WHAT IS EXPECTED: Say the number of lines in the records below that hold the word "counter", and only that number.

ENTRIES SHOWN:
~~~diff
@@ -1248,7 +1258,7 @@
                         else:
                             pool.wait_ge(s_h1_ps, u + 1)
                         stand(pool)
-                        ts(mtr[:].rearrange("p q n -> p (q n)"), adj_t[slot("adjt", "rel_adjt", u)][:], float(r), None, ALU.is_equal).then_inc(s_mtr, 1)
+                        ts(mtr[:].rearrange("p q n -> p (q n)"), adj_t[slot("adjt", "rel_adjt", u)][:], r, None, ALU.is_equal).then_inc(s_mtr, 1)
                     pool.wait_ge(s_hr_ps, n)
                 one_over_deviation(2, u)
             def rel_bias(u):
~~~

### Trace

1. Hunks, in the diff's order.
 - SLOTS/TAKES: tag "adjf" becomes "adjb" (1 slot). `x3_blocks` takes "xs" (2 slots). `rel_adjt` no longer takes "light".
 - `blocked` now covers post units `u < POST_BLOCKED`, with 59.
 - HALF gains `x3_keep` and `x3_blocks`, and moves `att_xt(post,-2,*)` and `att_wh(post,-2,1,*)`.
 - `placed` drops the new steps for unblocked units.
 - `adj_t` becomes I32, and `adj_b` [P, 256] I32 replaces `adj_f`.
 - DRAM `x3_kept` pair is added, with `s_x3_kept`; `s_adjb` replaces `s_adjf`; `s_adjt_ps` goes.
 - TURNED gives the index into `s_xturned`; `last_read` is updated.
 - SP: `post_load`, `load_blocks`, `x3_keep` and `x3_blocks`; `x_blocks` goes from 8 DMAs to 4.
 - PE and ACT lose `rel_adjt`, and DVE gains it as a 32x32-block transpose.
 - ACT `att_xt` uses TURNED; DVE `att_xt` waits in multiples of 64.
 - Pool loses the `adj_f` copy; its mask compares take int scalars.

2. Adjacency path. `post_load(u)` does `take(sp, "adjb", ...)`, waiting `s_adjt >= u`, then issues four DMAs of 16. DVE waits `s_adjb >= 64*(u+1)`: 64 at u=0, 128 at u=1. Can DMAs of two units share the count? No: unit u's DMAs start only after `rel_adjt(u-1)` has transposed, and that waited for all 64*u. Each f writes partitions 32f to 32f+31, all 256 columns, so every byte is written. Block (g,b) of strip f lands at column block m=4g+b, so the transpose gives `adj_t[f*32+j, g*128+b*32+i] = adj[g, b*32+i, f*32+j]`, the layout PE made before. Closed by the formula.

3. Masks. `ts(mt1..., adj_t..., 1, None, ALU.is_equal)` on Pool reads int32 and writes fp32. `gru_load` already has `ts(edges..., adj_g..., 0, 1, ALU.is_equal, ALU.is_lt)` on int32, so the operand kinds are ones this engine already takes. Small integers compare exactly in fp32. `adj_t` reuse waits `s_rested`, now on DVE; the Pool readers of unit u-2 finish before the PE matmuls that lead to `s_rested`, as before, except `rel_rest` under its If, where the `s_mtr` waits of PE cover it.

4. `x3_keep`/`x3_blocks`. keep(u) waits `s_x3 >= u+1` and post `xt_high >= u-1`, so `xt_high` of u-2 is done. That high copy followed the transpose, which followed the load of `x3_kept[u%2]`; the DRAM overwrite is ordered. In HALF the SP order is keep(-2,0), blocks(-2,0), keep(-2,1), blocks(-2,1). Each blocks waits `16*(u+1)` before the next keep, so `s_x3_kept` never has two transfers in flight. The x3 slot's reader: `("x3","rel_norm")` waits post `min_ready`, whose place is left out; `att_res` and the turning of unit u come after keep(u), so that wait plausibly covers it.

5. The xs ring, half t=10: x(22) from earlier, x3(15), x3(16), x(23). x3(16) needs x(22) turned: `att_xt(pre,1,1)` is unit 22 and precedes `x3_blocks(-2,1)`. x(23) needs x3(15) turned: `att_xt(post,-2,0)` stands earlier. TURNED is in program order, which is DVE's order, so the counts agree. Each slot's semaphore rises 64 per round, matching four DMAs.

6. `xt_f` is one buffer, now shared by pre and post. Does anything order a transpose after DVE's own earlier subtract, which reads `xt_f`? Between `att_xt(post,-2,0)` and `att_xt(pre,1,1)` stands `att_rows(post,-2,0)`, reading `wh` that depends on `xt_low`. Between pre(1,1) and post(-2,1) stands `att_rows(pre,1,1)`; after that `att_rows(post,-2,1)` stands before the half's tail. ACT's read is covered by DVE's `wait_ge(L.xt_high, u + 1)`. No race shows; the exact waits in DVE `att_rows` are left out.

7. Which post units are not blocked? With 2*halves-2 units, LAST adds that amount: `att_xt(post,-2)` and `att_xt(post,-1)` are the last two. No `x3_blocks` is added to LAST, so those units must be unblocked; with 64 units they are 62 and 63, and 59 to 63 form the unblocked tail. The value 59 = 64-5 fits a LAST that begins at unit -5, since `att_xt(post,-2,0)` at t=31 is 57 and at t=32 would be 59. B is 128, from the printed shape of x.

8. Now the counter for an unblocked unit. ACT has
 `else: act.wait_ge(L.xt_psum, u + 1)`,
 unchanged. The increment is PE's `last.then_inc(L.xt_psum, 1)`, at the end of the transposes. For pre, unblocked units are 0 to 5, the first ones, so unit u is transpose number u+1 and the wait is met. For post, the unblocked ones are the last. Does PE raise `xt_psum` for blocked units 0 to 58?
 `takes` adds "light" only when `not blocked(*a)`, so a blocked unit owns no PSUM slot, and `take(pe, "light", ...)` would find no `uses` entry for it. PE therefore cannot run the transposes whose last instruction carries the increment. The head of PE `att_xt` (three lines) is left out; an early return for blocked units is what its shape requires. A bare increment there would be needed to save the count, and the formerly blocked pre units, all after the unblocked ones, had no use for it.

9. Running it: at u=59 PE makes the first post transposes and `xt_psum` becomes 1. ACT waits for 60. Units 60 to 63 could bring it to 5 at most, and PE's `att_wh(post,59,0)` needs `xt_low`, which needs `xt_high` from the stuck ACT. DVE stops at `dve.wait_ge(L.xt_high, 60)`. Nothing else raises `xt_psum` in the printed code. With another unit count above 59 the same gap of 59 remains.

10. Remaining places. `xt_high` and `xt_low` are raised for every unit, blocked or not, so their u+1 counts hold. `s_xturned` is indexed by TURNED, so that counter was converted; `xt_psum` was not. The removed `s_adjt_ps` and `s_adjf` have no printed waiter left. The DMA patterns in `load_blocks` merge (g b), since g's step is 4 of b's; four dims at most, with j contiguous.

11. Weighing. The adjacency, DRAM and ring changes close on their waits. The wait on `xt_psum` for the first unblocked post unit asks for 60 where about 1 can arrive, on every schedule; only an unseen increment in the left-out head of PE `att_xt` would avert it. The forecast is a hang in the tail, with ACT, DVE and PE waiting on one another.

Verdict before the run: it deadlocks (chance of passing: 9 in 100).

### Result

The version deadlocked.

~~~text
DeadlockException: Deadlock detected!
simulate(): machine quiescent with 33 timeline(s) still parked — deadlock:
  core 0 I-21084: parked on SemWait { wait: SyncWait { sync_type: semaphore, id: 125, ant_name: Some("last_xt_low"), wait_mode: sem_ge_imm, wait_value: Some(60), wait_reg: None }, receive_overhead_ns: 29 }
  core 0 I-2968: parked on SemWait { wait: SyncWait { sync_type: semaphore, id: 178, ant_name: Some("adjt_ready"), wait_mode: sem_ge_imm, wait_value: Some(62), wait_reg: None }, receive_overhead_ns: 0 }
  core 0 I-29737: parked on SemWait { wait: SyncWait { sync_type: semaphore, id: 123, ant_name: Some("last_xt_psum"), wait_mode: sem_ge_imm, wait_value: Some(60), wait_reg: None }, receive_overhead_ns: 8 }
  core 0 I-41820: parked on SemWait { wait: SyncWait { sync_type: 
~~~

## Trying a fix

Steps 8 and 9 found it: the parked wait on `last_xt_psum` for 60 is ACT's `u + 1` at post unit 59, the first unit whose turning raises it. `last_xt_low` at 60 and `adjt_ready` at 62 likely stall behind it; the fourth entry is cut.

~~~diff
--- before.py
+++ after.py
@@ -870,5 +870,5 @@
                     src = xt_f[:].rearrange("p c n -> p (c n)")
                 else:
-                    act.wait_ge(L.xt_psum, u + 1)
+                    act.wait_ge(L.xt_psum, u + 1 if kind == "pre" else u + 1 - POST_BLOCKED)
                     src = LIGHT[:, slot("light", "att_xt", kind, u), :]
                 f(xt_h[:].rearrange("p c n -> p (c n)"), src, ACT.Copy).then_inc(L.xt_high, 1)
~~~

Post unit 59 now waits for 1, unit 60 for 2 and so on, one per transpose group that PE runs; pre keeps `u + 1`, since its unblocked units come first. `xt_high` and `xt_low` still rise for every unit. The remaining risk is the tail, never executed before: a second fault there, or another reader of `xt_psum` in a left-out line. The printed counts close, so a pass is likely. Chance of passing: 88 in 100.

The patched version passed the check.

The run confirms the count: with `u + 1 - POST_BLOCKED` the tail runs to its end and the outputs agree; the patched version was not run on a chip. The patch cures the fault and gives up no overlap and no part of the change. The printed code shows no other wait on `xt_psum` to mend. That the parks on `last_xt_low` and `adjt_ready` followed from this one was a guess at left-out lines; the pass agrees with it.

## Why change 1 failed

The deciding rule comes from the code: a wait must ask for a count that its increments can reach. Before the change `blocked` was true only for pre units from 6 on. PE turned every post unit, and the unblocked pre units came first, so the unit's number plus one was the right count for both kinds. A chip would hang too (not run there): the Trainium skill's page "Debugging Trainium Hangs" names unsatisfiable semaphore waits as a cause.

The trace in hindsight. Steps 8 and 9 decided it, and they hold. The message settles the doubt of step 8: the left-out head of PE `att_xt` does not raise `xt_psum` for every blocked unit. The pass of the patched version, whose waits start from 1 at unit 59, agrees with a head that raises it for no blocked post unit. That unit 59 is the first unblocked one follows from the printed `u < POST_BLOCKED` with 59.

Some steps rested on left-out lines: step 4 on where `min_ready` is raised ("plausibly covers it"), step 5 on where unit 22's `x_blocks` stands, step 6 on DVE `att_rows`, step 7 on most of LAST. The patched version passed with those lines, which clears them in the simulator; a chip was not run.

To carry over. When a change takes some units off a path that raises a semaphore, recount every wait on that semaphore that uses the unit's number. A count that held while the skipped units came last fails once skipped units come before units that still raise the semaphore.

SOLUTION TO THE EXERCISE: 2